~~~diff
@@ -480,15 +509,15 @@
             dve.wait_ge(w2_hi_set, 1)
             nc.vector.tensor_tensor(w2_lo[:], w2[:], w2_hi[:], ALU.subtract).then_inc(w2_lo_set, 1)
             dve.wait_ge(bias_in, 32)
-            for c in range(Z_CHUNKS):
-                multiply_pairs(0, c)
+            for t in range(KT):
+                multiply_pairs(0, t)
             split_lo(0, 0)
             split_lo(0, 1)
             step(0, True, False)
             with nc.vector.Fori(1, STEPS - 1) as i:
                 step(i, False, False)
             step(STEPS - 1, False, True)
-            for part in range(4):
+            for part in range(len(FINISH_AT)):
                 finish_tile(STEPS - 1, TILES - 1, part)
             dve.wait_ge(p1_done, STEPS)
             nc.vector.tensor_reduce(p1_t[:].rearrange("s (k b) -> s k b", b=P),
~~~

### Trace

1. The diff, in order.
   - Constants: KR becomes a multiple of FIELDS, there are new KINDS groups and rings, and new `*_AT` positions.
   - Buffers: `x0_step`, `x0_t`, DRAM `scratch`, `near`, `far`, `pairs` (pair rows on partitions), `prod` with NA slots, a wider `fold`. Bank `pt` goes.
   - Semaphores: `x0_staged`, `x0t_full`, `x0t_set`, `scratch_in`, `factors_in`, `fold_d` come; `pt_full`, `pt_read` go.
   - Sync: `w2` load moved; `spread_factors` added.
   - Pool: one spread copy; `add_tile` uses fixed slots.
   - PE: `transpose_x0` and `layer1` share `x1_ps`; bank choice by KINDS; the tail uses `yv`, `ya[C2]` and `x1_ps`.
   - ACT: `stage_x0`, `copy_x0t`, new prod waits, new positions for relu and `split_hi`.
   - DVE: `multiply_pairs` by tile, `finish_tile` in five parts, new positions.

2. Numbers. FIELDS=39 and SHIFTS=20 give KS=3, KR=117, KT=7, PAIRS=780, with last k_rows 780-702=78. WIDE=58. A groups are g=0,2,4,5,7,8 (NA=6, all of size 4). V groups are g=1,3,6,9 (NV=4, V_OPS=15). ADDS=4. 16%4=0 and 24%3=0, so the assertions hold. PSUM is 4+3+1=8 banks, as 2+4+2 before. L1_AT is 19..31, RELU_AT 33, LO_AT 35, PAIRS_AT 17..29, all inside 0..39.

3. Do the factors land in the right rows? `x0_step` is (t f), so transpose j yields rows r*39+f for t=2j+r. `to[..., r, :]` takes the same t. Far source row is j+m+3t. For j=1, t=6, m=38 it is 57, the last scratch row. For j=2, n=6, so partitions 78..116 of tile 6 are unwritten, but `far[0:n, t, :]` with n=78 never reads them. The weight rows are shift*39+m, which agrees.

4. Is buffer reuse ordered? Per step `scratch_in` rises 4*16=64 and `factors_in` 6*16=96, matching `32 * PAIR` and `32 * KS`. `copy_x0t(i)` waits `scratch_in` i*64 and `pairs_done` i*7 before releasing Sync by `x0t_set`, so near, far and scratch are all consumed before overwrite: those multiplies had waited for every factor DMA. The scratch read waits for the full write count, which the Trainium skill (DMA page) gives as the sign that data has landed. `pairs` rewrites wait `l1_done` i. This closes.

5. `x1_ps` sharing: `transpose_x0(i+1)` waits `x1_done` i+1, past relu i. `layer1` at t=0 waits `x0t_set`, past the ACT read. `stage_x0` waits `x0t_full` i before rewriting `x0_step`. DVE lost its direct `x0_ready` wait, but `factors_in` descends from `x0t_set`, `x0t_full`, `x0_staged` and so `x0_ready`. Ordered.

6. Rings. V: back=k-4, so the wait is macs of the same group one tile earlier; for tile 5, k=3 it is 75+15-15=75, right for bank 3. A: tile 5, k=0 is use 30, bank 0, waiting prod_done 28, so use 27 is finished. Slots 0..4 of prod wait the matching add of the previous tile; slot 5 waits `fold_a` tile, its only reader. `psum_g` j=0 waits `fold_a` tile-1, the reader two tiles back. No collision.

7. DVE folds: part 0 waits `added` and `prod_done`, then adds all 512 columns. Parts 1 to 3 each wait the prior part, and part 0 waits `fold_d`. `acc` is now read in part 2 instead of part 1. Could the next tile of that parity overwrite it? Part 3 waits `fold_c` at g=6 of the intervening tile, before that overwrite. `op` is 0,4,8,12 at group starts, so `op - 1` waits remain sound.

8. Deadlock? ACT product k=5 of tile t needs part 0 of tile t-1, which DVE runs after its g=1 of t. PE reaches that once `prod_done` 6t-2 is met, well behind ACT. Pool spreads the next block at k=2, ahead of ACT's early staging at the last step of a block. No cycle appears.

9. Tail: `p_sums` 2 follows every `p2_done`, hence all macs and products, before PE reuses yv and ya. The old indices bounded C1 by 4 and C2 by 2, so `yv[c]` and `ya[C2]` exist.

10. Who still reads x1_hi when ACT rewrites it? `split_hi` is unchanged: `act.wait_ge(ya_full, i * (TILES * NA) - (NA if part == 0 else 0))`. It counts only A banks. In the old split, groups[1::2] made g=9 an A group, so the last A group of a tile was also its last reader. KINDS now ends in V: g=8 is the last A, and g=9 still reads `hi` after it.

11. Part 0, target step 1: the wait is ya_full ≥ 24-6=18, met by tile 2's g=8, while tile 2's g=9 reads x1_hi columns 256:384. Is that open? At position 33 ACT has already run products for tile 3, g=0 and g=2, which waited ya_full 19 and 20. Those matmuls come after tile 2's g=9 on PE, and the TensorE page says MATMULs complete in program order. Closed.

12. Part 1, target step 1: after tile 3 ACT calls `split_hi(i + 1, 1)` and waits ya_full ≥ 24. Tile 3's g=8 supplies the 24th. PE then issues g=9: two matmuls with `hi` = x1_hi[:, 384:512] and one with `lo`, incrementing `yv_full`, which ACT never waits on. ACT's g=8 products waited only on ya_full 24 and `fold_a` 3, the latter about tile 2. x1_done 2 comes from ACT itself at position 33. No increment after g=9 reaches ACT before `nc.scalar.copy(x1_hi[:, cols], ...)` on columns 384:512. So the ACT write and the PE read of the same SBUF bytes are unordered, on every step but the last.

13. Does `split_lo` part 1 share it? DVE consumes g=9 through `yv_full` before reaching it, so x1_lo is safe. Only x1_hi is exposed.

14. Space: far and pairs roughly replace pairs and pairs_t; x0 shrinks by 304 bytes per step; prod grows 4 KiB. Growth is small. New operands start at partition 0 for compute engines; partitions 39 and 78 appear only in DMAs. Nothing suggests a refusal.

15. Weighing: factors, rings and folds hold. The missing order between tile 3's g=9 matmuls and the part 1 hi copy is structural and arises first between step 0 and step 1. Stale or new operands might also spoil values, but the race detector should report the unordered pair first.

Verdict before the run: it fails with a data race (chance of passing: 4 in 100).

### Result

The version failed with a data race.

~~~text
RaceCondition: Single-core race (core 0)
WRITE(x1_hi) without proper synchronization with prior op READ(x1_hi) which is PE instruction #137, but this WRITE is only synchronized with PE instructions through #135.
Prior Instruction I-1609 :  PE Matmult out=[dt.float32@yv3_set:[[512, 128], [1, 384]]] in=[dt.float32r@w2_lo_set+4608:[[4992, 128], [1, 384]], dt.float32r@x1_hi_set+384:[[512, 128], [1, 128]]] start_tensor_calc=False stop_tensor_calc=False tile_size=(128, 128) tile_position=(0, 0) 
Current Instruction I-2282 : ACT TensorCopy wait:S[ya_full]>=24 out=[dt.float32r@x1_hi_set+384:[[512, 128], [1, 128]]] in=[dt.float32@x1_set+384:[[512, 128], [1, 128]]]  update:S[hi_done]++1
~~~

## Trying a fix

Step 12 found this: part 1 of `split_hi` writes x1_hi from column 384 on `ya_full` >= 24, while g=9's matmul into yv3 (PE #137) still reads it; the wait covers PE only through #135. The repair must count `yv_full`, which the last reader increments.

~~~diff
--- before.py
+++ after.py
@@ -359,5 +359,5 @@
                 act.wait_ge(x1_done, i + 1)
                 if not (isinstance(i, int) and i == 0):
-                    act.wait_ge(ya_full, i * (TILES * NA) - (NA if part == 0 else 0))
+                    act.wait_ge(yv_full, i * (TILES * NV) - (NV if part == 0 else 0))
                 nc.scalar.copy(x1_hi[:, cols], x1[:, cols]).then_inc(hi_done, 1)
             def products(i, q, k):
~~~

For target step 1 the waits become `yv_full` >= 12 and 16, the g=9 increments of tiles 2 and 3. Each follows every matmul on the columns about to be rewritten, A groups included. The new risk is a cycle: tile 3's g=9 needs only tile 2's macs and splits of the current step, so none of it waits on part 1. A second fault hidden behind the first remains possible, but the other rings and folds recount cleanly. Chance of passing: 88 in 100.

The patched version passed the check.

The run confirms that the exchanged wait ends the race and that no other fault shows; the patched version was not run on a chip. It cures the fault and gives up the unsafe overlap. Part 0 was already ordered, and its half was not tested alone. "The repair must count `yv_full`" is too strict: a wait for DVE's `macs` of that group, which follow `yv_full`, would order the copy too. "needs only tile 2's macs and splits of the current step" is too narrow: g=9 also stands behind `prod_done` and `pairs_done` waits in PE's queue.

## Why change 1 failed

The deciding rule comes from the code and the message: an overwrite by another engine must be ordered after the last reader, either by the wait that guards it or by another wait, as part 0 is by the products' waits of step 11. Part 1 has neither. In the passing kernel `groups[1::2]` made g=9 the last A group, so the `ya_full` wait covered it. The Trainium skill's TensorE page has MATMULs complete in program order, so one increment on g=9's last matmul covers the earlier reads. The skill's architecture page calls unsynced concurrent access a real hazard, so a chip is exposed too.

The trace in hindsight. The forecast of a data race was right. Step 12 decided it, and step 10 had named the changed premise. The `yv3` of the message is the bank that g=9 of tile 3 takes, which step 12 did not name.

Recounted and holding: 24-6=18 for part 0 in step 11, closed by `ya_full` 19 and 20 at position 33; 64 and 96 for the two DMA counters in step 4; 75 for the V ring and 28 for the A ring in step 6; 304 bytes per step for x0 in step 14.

:::

(Exercise): Using the listing above, return word for word each line from the one that has "- Pool: one" through the one that has "parts, new positions.", and no line outside that range.

(The answer):
   - Pool: one spread copy; `add_tile` uses fixed slots.
   - PE: `transpose_x0` and `layer1` share `x1_ps`; bank choice by KINDS; the tail uses `yv`, `ya[C2]` and `x1_ps`.
   - ACT: `stage_x0`, `copy_x0t`, new prod waits, new positions for relu and `split_hi`.
   - DVE: `multiply_pairs` by tile, `finish_tile` in five parts, new positions.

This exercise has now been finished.